§ Directions for this task
Go through the following data and transcribe exactly the stretch of lines from the one holding "- r=1: rows 0,8,16,24,32,40, then 48,56." to the one holding "its zeroes last.", both included.
━━ Data records
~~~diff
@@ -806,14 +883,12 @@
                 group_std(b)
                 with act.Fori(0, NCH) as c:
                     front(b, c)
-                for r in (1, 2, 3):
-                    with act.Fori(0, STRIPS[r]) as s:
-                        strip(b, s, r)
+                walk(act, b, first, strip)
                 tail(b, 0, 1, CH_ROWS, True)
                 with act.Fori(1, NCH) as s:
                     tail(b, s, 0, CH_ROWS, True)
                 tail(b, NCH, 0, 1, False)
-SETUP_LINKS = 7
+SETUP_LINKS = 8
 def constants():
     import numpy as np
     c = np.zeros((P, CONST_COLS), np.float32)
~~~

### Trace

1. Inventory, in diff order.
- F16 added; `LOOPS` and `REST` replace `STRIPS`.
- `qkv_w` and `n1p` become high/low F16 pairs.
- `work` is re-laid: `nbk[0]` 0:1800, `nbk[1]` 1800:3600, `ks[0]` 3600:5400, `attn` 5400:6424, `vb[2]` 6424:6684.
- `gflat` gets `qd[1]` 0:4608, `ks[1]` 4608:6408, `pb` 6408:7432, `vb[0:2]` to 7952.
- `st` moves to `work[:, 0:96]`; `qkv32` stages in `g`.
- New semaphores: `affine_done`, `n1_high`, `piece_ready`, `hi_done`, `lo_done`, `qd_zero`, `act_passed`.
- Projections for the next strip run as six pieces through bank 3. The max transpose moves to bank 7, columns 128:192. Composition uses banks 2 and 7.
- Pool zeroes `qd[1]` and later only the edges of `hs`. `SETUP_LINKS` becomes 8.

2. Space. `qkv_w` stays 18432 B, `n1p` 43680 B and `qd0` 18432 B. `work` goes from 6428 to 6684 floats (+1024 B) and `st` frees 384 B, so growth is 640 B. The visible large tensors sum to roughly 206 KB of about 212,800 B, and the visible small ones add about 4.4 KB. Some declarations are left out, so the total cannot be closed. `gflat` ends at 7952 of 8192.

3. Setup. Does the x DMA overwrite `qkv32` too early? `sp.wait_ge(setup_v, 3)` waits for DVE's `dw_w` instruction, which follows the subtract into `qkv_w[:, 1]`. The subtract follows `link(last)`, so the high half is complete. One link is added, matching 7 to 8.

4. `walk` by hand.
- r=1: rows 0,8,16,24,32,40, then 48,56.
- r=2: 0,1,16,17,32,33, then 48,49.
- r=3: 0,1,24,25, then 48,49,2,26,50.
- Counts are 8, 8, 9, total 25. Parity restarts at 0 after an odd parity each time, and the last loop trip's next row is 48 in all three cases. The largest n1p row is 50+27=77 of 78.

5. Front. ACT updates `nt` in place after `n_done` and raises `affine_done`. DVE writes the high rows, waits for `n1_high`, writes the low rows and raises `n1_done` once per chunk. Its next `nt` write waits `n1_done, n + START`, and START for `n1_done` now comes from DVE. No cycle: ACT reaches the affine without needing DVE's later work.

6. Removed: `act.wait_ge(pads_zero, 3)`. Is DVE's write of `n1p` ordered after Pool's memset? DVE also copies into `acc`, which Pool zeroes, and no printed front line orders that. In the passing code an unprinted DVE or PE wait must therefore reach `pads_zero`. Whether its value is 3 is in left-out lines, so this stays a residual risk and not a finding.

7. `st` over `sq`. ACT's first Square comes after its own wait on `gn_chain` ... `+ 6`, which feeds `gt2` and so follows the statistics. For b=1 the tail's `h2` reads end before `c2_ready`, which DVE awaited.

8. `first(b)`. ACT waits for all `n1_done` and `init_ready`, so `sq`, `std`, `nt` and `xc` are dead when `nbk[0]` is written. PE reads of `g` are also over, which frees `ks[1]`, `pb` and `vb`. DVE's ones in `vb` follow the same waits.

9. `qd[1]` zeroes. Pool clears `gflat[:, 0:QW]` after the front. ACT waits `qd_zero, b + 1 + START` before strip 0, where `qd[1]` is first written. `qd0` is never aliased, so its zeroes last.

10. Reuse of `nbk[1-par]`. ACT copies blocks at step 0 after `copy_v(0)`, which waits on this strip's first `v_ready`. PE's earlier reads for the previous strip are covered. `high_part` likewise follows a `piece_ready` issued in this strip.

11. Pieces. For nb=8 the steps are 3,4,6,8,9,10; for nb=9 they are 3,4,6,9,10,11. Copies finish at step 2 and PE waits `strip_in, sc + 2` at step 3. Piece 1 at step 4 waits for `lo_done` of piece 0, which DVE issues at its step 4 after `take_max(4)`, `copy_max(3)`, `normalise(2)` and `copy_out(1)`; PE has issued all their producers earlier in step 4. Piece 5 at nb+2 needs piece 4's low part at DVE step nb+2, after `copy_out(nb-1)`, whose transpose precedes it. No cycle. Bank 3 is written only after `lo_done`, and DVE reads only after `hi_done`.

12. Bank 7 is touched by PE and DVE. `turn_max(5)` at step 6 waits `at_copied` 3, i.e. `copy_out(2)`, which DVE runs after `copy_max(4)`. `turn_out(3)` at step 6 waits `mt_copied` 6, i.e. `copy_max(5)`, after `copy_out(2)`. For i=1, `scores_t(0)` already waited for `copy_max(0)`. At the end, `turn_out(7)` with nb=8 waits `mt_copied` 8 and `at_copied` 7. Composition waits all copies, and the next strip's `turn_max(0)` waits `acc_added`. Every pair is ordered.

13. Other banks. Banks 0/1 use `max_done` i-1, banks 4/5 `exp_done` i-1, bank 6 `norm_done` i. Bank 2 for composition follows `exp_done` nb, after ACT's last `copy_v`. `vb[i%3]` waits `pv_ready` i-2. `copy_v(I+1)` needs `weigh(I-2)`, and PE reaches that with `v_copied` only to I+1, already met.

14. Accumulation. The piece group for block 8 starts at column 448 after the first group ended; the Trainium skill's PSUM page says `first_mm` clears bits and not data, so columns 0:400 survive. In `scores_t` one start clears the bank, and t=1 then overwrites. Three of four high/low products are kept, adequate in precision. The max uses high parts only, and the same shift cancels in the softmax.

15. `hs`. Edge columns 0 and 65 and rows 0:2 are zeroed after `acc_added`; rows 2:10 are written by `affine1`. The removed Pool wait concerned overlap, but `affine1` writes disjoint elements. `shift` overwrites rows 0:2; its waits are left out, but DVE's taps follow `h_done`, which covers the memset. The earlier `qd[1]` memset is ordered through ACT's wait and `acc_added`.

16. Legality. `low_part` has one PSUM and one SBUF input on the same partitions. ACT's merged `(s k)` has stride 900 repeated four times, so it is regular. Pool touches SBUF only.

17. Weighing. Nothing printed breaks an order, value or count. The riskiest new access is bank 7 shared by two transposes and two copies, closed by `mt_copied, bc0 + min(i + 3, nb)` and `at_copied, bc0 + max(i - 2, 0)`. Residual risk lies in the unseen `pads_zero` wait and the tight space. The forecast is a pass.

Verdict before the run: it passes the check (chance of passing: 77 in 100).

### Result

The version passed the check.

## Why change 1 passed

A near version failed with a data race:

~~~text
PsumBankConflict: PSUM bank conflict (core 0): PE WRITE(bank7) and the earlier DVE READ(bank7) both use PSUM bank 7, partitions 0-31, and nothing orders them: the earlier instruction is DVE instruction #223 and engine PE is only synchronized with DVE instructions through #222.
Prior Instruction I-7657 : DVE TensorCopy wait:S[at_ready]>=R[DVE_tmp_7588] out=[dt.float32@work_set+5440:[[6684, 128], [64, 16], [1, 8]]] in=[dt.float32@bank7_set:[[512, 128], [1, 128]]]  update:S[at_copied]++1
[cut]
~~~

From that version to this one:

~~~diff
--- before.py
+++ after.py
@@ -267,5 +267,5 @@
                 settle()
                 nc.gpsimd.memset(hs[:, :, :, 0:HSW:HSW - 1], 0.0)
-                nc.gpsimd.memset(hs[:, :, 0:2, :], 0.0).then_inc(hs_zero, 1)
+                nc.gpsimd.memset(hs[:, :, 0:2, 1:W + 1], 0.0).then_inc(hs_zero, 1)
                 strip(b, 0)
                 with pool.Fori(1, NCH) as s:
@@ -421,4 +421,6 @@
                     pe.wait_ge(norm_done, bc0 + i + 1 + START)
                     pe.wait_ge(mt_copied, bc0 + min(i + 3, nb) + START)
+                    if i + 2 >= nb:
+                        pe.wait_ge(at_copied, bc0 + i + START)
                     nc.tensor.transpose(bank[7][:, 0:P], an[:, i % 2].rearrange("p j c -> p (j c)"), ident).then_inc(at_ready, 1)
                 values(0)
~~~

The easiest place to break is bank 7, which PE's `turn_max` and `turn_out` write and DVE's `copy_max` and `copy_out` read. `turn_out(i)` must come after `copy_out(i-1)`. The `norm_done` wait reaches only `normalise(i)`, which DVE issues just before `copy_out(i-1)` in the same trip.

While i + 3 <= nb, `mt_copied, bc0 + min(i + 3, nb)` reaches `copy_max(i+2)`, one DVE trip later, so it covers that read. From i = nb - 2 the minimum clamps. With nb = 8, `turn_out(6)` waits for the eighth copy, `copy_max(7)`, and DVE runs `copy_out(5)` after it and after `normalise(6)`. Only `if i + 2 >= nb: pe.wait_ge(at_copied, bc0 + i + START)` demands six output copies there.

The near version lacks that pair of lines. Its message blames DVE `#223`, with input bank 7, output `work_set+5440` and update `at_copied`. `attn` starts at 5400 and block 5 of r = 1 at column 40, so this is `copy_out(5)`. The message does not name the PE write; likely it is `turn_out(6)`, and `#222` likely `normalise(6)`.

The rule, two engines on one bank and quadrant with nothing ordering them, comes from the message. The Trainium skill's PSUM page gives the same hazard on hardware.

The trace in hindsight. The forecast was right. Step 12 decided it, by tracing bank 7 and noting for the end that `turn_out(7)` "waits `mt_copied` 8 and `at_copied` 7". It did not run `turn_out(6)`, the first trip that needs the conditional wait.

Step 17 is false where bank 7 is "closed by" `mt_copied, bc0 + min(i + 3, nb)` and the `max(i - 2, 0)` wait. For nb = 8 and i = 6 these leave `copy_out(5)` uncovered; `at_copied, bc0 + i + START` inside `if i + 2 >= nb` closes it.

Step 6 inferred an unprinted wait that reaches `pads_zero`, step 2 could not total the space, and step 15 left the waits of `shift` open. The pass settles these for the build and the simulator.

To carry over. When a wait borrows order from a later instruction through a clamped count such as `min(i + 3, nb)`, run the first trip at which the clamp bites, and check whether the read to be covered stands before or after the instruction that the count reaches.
━━━━
§ Answer section
- r=1: rows 0,8,16,24,32,40, then 48,56.
- r=2: 0,1,16,17,32,33, then 48,49.
- r=3: 0,1,24,25, then 48,49,2,26,50.
- Counts are 8, 8, 9, total 25. Parity restarts at 0 after an odd parity each time, and the last loop trip's next row is 48 in all three cases. The largest n1p row is 50+27=77 of 78.

5. Front. ACT updates `nt` in place after `n_done` and raises `affine_done`. DVE writes the high rows, waits for `n1_high`, writes the low rows and raises `n1_done` once per chunk. Its next `nt` write waits `n1_done, n + START`, and START for `n1_done` now comes from DVE. No cycle: ACT reaches the affine without needing DVE's later work.

6. Removed: `act.wait_ge(pads_zero, 3)`. Is DVE's write of `n1p` ordered after Pool's memset? DVE also copies into `acc`, which Pool zeroes, and no printed front line orders that. In the passing code an unprinted DVE or PE wait must therefore reach `pads_zero`. Whether its value is 3 is in left-out lines, so this stays a residual risk and not a finding.

7. `st` over `sq`. ACT's first Square comes after its own wait on `gn_chain` ... `+ 6`, which feeds `gt2` and so follows the statistics. For b=1 the tail's `h2` reads end before `c2_ready`, which DVE awaited.

8. `first(b)`. ACT waits for all `n1_done` and `init_ready`, so `sq`, `std`, `nt` and `xc` are dead when `nbk[0]` is written. PE reads of `g` are also over, which frees `ks[1]`, `pb` and `vb`. DVE's ones in `vb` follow the same waits.

9. `qd[1]` zeroes. Pool clears `gflat[:, 0:QW]` after the front. ACT waits `qd_zero, b + 1 + START` before strip 0, where `qd[1]` is first written. `qd0` is never aliased, so its zeroes last.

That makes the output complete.